He could hear the sound of running feet within Ellie's apartment as he went on by the window he'd broken. So the cop on guard duty out in the hall had heard the shooting and was coming to see what was happening.
Parker felt a cold rage pouring through him. The bastard was right there, right up there on the roof. It had to be him again, hanging around, hanging around, taking his stupid potshots at Parker just as though he knew what he was doing. Right up there on top of the goddam building, and instead of going up and taking the stupid bastard apart piece by piece until the money fell out, Parker was running like a rabbit the other way.
Because of the cop.
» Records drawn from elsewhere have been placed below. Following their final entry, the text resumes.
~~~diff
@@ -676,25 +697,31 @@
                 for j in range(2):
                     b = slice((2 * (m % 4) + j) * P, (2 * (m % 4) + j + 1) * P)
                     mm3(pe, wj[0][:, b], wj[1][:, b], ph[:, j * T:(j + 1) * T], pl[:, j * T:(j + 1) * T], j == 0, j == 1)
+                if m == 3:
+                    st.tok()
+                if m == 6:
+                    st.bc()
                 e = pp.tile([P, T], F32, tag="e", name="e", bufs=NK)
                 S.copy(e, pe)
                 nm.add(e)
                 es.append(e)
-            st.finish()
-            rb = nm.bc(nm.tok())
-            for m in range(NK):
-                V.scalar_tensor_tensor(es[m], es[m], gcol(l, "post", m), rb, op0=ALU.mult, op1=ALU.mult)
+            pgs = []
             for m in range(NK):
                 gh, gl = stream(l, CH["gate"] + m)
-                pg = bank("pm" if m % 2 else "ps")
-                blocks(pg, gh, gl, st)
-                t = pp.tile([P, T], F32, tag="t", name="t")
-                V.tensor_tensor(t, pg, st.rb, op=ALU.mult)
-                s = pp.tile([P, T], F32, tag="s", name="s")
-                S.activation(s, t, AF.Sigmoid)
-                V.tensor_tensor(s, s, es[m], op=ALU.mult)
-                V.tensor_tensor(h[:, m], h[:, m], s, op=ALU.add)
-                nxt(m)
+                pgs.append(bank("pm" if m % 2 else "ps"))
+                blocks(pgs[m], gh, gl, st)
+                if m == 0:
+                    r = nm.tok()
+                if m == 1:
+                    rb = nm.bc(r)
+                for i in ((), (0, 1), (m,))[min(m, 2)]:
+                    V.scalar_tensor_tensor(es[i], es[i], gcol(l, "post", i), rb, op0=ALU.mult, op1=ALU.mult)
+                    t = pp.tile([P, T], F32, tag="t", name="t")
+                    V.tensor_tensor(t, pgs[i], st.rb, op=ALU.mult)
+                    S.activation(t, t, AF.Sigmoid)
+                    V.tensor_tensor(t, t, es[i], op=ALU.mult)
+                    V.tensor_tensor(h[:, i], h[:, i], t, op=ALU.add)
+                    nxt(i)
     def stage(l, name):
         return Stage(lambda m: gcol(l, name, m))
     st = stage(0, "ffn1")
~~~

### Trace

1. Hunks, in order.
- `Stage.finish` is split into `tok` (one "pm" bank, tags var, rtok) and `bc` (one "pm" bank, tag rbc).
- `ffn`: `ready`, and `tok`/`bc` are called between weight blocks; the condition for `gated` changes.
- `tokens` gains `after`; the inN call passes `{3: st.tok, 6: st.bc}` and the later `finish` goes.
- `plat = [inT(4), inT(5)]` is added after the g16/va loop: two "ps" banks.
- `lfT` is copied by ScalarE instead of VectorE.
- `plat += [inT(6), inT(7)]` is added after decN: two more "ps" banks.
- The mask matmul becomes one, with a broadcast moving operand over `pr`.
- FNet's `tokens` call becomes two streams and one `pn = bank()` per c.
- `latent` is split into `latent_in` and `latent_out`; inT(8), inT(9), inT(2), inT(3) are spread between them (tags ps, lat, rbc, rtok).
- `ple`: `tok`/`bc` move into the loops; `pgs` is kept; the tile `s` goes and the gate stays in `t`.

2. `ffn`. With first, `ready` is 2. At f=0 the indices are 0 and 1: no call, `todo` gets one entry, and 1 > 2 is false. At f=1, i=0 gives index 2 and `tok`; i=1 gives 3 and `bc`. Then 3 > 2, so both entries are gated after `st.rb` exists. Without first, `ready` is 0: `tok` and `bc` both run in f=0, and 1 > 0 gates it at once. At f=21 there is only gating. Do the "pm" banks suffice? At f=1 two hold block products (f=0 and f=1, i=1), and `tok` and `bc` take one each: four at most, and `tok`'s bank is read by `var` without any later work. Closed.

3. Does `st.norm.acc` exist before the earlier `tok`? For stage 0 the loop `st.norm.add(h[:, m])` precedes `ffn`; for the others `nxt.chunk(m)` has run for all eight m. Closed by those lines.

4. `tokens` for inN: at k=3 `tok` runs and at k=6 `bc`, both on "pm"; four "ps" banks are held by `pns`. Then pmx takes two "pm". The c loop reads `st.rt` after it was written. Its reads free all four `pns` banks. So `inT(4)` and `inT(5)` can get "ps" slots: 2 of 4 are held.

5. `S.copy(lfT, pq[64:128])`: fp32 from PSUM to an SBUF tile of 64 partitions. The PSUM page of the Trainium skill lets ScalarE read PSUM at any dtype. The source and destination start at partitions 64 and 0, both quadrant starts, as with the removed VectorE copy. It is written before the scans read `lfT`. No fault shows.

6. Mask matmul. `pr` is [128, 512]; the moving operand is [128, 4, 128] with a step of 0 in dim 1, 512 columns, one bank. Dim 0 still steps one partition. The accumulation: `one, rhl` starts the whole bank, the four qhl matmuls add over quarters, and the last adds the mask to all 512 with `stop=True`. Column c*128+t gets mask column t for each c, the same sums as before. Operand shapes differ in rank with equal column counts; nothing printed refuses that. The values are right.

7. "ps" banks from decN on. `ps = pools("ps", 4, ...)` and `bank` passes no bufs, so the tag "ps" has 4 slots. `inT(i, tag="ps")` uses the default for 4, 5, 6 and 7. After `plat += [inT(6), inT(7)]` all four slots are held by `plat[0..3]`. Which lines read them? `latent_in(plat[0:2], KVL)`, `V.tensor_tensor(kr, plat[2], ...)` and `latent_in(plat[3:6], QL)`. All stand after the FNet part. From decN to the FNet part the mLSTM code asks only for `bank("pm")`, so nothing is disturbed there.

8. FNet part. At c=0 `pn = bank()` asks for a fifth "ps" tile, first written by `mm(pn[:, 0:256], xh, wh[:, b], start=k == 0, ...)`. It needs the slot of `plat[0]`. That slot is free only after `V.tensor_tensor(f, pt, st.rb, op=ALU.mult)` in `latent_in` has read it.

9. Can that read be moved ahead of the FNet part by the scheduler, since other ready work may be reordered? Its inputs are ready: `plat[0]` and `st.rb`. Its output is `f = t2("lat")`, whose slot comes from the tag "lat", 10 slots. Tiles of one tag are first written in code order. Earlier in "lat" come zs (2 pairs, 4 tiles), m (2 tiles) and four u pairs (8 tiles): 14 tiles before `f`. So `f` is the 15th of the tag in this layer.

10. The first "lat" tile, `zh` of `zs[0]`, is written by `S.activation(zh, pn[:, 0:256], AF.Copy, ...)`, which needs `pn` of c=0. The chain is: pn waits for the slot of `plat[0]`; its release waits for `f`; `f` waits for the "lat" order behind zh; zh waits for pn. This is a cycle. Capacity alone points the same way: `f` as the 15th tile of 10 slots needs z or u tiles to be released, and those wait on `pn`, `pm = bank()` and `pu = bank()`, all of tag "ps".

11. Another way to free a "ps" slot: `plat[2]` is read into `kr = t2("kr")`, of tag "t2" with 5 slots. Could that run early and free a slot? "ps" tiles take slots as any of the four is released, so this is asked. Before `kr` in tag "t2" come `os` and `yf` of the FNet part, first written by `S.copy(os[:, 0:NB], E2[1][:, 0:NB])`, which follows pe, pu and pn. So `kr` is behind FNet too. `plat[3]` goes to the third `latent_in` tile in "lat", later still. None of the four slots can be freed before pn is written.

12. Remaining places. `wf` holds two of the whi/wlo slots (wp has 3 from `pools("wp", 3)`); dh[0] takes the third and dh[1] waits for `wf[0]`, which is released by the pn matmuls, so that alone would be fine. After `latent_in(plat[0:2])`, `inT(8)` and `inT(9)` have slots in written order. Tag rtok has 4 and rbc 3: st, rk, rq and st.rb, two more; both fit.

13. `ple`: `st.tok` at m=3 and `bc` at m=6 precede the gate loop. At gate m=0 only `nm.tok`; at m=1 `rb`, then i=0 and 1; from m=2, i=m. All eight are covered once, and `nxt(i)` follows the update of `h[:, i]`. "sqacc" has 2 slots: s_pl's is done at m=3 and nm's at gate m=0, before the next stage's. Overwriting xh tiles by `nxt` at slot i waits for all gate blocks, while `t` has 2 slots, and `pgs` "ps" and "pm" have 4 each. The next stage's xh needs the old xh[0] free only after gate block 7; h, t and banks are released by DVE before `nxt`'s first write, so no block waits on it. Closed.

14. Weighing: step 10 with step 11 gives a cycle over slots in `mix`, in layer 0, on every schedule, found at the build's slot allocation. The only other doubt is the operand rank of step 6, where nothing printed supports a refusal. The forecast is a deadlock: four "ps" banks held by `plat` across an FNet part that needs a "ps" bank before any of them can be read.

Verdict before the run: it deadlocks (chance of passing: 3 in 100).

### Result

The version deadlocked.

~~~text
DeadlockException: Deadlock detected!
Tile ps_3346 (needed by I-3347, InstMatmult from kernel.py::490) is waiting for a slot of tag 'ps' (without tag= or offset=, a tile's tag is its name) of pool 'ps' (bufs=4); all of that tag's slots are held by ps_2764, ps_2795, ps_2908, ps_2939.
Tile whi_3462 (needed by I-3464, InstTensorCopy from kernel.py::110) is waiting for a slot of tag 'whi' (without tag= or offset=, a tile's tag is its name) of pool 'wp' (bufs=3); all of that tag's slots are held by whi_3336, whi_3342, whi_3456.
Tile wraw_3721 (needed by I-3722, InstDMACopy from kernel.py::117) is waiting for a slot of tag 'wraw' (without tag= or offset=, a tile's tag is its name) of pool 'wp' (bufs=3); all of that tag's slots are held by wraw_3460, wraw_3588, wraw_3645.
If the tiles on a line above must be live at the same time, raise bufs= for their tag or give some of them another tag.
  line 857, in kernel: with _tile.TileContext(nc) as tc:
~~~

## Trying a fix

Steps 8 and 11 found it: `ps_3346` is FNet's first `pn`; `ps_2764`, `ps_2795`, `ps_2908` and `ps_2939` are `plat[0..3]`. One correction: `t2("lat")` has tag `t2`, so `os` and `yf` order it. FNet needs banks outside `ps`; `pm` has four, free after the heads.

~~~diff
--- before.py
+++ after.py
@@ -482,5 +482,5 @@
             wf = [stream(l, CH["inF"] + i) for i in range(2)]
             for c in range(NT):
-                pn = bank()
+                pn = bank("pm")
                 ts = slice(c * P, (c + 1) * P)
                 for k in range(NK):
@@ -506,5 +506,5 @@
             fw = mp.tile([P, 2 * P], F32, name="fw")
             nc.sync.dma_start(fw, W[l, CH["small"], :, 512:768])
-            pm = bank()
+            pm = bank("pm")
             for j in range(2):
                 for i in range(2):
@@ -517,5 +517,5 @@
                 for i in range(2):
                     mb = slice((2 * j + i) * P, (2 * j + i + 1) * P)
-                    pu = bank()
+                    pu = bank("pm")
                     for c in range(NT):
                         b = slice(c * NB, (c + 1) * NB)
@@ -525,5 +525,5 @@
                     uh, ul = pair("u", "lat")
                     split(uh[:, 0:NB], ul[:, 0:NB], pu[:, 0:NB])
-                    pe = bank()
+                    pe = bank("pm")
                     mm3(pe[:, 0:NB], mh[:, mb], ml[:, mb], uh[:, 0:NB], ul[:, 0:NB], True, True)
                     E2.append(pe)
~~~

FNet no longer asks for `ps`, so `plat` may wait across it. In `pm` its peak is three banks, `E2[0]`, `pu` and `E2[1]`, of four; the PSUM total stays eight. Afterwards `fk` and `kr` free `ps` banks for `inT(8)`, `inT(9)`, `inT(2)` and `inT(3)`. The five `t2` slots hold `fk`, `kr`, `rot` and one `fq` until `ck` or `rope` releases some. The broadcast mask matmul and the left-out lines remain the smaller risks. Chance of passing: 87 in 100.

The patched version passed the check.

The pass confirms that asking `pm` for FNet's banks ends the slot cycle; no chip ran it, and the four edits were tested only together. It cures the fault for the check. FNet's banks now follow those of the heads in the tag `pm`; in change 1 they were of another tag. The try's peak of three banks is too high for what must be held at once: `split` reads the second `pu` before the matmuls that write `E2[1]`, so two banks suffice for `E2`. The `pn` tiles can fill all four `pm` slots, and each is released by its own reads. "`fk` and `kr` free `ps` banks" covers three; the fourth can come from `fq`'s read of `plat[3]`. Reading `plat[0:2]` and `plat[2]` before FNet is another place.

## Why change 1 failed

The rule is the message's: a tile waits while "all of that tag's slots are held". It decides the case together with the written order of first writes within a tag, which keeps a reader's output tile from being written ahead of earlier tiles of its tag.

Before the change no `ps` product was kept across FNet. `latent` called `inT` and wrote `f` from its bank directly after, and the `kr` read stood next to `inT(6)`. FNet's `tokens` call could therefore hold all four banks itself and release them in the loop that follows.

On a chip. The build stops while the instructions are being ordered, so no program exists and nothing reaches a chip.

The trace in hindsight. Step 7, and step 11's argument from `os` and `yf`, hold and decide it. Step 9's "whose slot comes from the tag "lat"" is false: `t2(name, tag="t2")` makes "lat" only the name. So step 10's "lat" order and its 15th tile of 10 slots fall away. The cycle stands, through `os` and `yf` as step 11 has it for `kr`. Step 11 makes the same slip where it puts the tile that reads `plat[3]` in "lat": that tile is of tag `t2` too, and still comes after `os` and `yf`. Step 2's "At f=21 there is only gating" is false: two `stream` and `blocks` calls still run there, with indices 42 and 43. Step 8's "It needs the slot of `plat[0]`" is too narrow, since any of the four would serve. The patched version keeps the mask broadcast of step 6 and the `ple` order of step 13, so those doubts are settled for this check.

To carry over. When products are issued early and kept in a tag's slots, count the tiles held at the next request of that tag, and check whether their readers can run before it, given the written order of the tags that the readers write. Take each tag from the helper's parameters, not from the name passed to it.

Because the maniac on the roof was so stupid he'd stand up there and shoot off a gun with a cop on plant inside the same damn building.
So he was up there, and by rights Parker had him cold, but instead of having him cold Parker was forced to let him go. And more than that. He didn't want the law to get its hands on the silly bastard yet, either, so he was going to have to make a distraction, he was going to have to cover for the bastard.
He had to make it possible for the bastard to get away.
Cursing, raging, Parker went on down the fire escape, firing a couple of shots nowhere in particular in order to distract the cop's attention from the roof. Above, the cop had found the broken window and had become aware of Parker going down the fire escape and was hollering for him to stop.
The bottom was a square pit, a concrete hole spotted with dented garbage cans. A black metal door led into the basement of the building, through blundering darkness in which Parker cursed and kicked and hurried, and then to a flight of stairs, and up, and through another metal door to the first floor hallway.
He stopped running at the front door. The pistol went back into his pocket, he closed his overcoat, took a deep breath, and walked calmly out the front door. He turned to the right, and a block away heard sirens coming from the other way. But he was clear now.
And so was the quarry. No matter how stupid he was, he had to be clear now.
Ready for refinding.
6
Janey was a disappointment with her clothes on; still pretty, but young and dull. She was wearing a pink sweater that made her breasts look like hard and youthful buds and a green skirt that gave no hint of the round rump underneath. She wore neither stockings nor socks, and on her feet were rumpled loafers.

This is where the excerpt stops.